* Exercise details *
Among the entries below, find all lines that include "keepdims" and copy them.

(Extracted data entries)
#####
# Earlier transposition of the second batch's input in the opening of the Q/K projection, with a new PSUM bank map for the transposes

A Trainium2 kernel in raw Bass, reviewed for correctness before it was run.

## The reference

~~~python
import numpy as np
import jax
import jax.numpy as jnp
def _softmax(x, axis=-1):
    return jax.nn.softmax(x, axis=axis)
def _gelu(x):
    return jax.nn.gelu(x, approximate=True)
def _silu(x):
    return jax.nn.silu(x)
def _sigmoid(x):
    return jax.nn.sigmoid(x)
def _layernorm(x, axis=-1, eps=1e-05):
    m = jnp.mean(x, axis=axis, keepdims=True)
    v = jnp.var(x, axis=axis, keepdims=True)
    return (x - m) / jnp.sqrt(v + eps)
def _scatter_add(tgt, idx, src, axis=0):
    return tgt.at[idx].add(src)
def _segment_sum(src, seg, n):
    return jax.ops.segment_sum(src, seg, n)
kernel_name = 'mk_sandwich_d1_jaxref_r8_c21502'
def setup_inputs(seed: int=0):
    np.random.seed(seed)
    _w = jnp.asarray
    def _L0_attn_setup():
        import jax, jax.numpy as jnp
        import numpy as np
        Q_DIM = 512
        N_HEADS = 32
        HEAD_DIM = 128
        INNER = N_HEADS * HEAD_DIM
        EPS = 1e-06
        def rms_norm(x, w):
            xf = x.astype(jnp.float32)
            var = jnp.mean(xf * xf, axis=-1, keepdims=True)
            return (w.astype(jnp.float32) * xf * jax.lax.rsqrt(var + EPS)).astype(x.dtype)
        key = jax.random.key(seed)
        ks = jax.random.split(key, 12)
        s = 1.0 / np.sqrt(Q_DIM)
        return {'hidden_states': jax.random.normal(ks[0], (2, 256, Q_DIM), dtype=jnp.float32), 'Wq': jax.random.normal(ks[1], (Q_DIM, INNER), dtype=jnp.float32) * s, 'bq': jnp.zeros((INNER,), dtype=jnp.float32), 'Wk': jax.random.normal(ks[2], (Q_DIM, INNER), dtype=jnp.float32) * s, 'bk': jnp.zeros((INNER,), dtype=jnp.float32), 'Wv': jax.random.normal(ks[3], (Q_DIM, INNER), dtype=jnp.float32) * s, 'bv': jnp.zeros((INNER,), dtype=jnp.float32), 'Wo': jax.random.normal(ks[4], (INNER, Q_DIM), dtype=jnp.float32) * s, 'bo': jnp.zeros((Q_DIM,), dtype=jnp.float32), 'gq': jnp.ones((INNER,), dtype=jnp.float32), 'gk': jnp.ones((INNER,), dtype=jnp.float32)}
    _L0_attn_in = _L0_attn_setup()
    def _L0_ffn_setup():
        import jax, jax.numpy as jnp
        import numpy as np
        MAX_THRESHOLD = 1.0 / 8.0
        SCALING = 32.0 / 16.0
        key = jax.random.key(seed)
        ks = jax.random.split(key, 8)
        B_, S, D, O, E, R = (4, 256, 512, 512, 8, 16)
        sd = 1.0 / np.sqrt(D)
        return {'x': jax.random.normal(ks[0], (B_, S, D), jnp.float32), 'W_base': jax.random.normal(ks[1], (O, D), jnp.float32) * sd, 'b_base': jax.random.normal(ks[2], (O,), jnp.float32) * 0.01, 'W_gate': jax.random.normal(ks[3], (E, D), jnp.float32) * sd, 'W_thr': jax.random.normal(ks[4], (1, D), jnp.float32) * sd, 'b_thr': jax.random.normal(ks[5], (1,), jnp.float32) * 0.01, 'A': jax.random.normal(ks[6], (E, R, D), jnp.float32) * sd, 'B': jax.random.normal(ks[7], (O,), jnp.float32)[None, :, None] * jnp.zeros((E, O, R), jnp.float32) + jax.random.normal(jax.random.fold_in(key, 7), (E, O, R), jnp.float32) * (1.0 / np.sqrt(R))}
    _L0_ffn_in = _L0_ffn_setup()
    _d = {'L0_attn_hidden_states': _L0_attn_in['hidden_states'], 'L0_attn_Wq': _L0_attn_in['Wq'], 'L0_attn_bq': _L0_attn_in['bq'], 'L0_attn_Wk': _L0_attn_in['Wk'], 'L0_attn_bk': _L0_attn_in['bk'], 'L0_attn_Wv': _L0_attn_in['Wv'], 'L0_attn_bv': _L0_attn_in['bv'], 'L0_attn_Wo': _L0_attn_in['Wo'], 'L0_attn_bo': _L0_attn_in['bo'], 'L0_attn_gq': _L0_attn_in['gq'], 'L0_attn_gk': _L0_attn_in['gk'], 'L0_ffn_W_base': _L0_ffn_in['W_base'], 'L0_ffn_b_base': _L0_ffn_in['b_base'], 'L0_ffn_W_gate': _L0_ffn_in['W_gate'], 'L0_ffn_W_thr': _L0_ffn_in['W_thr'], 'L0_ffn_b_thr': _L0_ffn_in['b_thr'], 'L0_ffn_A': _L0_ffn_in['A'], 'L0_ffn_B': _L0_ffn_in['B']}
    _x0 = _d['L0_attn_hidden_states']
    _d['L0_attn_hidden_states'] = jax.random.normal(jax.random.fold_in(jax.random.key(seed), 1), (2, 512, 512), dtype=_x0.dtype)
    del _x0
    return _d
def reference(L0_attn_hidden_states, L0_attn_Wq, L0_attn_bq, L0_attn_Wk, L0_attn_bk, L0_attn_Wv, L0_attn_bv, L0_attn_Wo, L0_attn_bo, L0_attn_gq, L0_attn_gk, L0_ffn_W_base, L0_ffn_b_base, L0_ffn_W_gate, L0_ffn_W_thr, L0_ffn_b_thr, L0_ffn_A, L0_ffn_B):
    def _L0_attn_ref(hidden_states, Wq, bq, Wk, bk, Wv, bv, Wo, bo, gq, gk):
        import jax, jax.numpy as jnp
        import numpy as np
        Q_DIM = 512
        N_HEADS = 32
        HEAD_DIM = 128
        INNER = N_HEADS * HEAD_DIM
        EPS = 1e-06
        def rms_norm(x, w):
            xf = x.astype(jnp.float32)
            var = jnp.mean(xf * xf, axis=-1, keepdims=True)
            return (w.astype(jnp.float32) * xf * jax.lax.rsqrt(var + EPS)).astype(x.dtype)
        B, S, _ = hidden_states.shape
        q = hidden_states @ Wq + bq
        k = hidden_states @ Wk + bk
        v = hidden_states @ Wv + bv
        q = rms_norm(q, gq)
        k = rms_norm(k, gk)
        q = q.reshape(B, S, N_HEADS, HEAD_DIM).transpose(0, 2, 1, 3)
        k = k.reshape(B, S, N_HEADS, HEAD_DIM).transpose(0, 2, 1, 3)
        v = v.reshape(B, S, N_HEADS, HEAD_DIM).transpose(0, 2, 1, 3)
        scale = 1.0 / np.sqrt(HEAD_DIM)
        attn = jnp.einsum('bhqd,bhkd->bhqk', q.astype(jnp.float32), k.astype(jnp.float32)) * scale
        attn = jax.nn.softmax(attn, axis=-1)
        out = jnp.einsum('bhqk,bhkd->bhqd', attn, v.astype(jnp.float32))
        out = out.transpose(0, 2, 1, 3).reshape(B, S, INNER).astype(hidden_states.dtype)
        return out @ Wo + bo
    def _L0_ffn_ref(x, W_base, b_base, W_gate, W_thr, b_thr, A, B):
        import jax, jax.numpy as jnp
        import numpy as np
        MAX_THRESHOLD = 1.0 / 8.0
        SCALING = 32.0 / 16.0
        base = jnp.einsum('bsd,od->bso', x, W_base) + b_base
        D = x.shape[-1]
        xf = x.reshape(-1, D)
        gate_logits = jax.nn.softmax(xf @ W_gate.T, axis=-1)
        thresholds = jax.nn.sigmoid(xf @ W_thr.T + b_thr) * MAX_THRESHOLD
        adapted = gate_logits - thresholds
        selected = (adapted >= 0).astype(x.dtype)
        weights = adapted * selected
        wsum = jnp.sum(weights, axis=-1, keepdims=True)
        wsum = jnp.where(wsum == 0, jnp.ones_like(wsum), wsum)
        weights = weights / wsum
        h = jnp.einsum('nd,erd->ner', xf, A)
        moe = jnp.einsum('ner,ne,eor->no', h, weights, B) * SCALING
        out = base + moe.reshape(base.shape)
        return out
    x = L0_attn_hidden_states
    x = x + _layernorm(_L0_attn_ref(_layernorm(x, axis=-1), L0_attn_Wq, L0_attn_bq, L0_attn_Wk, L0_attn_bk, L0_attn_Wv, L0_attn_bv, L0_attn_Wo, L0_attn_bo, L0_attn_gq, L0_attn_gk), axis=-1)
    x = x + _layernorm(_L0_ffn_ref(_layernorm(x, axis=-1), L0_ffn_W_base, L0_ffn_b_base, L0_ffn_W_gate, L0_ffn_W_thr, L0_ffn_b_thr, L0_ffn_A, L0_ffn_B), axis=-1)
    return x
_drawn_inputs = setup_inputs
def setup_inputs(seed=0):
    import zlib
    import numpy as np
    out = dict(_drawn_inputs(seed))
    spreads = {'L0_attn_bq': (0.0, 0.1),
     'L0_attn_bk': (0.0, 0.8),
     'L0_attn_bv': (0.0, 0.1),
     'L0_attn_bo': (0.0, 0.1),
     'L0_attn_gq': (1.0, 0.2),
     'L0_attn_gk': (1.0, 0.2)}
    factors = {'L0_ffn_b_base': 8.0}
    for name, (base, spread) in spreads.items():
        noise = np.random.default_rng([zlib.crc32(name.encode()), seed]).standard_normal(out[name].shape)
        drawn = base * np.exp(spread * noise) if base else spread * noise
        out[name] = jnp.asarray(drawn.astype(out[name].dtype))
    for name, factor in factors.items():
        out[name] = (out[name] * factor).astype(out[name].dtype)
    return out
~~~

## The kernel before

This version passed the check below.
#####
* Expected output *
    m = jnp.mean(x, axis=axis, keepdims=True)
    v = jnp.var(x, axis=axis, keepdims=True)
            var = jnp.mean(xf * xf, axis=-1, keepdims=True)
            var = jnp.mean(xf * xf, axis=-1, keepdims=True)
        wsum = jnp.sum(weights, axis=-1, keepdims=True)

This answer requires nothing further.